Data excerpts
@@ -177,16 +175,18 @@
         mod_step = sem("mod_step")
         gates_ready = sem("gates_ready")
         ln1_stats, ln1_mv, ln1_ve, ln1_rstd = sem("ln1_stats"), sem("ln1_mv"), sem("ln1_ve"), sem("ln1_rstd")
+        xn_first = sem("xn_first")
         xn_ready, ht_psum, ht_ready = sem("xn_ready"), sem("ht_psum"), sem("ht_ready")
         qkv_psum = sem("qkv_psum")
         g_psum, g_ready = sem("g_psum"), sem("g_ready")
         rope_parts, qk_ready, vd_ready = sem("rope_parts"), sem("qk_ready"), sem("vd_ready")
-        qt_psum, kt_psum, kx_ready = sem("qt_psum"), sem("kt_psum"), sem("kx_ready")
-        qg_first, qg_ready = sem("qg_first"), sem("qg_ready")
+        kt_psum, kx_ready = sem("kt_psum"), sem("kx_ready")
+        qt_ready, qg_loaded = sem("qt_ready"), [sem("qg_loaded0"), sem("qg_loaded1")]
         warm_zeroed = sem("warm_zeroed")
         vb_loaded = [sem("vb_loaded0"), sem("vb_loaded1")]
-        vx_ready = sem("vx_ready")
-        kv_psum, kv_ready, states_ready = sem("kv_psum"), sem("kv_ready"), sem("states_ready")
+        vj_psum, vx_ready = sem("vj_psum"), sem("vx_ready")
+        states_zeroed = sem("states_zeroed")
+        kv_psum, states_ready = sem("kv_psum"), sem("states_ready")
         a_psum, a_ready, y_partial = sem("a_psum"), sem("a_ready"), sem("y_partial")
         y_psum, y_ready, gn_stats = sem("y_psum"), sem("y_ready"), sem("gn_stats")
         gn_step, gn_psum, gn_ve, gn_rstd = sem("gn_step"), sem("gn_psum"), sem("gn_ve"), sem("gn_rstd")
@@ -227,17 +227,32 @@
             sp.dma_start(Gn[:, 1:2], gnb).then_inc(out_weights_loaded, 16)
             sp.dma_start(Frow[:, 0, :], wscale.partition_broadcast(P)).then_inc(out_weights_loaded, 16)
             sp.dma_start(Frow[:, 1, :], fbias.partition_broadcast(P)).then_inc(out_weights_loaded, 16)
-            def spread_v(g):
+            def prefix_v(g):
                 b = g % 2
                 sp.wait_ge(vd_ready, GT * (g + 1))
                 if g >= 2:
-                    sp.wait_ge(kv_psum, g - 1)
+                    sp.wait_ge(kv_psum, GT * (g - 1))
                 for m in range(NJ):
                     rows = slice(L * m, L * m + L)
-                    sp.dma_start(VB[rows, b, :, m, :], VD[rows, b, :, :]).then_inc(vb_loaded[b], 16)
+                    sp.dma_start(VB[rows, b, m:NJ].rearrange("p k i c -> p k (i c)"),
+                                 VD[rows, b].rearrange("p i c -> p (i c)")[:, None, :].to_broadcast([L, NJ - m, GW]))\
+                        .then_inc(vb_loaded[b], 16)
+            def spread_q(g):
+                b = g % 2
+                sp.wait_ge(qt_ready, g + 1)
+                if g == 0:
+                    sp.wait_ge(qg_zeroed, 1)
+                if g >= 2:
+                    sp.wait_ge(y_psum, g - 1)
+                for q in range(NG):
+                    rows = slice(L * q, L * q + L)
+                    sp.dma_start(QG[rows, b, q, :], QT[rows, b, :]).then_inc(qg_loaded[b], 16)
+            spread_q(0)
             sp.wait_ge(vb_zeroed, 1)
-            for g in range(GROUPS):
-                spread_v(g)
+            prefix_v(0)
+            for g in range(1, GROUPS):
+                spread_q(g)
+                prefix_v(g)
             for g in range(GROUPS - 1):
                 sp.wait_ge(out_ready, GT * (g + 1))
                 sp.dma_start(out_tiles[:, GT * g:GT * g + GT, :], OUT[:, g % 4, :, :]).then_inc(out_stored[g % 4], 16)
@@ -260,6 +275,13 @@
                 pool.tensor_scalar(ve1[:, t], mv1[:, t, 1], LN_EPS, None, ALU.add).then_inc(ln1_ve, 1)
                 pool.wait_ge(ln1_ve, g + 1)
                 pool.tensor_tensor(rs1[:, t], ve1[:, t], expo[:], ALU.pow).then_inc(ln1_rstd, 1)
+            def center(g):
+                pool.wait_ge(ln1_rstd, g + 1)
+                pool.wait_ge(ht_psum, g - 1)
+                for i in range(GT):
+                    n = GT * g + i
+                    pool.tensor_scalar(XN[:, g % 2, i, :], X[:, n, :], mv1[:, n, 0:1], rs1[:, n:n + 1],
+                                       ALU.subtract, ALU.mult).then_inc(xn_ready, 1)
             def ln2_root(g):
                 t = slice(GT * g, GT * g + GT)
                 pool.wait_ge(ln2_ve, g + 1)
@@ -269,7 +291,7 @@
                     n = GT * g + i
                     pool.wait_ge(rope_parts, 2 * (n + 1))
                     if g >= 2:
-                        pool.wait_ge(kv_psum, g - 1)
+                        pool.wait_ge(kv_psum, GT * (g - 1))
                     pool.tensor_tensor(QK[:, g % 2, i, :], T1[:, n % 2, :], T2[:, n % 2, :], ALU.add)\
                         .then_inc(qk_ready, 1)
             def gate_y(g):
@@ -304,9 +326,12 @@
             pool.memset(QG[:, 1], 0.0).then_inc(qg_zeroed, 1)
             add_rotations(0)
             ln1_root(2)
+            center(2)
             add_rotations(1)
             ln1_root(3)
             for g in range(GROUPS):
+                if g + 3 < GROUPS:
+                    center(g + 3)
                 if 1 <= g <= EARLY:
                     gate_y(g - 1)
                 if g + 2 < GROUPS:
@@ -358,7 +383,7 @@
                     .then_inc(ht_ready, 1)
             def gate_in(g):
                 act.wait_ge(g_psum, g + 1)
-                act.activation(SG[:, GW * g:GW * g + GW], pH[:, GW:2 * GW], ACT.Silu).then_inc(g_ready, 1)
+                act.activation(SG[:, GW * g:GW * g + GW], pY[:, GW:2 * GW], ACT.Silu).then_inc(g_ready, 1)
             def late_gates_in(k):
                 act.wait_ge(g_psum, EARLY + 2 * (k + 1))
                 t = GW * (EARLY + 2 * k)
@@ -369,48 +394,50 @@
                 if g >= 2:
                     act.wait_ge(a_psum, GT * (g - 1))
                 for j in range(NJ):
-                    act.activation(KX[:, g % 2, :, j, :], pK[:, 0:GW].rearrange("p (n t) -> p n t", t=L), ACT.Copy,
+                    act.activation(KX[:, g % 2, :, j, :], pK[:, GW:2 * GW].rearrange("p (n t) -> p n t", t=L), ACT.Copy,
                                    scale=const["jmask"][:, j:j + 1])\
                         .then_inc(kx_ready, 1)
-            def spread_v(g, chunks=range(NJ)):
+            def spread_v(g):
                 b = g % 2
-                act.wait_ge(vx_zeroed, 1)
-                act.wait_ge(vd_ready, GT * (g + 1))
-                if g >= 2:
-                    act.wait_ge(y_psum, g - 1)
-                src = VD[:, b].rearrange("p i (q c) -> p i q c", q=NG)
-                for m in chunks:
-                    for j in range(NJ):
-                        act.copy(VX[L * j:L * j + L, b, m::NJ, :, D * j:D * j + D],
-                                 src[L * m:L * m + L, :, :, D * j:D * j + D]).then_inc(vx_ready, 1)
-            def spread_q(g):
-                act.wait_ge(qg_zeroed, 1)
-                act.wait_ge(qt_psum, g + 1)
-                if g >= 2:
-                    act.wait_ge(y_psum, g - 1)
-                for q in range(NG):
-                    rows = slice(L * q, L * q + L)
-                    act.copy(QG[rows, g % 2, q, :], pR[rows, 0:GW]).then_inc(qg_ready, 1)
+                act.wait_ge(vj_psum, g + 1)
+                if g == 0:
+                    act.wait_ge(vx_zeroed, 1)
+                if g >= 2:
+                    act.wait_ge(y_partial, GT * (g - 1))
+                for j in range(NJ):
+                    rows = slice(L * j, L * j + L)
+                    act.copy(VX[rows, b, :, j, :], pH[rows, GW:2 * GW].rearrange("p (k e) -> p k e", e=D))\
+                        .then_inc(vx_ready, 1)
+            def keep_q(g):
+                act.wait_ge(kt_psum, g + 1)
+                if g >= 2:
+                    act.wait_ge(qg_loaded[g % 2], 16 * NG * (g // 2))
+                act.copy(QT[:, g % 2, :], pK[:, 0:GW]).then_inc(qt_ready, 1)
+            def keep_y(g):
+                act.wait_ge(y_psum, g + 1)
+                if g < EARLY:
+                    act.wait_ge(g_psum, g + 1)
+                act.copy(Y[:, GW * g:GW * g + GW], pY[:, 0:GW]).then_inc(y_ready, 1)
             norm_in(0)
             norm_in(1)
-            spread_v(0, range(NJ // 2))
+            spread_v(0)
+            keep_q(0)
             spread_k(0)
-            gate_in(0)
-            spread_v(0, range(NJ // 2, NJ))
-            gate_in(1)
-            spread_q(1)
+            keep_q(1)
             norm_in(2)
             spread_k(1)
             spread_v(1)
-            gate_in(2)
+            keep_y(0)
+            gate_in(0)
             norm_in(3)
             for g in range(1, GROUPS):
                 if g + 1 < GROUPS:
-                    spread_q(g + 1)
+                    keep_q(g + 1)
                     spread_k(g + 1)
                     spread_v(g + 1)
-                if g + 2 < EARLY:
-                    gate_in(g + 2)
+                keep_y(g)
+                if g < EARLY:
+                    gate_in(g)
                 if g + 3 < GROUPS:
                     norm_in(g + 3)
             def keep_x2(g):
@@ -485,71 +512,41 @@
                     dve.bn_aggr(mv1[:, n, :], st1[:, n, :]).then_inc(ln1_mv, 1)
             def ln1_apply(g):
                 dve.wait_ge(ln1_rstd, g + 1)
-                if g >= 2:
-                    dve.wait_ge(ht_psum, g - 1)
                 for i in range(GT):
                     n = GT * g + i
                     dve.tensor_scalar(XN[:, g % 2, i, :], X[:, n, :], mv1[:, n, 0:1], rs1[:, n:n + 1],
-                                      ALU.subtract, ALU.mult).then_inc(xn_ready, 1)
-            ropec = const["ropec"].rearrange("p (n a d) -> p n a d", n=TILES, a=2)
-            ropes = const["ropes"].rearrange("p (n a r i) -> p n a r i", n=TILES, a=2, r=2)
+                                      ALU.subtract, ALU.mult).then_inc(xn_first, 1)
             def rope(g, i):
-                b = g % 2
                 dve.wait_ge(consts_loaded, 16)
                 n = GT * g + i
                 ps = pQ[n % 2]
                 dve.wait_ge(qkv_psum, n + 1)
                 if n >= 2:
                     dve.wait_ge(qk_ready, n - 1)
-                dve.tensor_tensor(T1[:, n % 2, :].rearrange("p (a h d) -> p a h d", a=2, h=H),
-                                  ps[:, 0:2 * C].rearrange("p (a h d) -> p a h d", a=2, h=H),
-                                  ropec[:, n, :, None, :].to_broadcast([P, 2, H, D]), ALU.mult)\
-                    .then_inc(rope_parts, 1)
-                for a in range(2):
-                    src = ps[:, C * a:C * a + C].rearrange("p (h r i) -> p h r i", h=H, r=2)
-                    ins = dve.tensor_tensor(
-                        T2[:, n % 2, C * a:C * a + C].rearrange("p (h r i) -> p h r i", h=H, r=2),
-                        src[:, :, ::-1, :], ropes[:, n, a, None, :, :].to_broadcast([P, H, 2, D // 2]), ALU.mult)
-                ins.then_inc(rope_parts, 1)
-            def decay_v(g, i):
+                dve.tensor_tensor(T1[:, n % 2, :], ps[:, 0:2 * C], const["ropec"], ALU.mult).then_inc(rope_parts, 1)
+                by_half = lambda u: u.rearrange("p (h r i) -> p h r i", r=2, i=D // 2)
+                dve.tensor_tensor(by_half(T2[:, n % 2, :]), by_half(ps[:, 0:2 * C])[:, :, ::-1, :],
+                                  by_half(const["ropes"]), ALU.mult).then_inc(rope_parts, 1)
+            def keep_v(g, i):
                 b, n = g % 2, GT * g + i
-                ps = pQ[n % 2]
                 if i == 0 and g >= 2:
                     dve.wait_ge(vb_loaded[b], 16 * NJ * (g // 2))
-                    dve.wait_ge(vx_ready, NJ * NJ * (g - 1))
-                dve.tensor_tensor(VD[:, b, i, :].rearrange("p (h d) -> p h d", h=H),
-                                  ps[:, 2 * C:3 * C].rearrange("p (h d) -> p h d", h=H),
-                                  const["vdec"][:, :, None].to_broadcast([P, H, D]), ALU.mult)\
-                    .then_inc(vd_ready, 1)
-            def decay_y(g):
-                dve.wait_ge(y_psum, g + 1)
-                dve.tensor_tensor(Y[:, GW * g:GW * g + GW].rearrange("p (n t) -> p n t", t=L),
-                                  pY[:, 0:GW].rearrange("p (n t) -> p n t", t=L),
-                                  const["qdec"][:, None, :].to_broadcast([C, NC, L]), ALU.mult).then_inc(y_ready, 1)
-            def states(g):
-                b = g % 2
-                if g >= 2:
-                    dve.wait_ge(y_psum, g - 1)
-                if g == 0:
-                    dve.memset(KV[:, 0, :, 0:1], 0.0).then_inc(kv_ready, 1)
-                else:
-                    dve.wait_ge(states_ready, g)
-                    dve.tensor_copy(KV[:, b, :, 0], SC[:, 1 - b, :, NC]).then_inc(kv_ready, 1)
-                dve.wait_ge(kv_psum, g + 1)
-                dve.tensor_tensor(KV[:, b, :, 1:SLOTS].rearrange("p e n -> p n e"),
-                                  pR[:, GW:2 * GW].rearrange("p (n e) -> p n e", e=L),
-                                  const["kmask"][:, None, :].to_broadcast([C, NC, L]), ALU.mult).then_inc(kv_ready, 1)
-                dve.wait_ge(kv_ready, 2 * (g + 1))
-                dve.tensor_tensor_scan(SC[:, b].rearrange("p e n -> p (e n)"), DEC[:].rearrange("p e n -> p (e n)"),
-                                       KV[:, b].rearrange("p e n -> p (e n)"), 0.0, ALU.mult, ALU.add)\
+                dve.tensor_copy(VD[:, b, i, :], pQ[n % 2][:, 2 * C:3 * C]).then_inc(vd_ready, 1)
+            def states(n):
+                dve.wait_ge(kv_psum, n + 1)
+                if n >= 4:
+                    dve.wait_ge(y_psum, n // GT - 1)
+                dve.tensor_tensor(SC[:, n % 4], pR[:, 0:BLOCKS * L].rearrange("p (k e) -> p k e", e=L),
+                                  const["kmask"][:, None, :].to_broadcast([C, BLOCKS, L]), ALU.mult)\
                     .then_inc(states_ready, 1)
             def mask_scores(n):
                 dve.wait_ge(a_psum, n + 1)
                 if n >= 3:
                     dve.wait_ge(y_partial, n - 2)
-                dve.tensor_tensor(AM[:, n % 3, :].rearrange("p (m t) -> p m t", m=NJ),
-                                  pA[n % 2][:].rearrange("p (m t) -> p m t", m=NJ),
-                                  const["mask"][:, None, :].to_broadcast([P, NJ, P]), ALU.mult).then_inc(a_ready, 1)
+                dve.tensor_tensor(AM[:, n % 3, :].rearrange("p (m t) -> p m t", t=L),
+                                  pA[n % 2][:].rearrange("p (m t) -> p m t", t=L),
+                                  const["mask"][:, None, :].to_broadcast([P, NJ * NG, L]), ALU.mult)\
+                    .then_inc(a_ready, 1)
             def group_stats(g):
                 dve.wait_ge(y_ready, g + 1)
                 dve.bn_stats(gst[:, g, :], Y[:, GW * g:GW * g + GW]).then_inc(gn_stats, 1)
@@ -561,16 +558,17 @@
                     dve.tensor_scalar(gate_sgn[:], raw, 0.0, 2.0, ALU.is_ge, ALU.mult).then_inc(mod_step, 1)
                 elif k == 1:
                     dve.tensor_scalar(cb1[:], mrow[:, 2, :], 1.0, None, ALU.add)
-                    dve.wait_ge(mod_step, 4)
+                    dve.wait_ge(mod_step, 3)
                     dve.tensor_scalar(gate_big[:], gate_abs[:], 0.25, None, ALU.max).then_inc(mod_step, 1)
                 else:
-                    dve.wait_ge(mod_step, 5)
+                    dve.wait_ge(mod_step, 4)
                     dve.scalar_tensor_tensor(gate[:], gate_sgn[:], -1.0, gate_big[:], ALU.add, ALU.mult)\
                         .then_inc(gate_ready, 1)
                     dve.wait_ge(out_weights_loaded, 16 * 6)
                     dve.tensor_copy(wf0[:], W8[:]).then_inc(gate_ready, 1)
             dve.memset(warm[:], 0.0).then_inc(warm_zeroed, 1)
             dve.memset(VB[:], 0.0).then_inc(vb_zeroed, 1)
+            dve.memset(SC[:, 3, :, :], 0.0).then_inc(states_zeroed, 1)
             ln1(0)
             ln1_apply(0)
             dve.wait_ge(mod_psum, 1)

Your task:
Lines after the one containing "xn_ready, ht_psum, ht_ready" are not wanted; repeat exactly each line above from the first up to and including it.

Answer space:
@@ -177,16 +175,18 @@
         mod_step = sem("mod_step")
         gates_ready = sem("gates_ready")
         ln1_stats, ln1_mv, ln1_ve, ln1_rstd = sem("ln1_stats"), sem("ln1_mv"), sem("ln1_ve"), sem("ln1_rstd")
+        xn_first = sem("xn_first")
         xn_ready, ht_psum, ht_ready = sem("xn_ready"), sem("ht_psum"), sem("ht_ready")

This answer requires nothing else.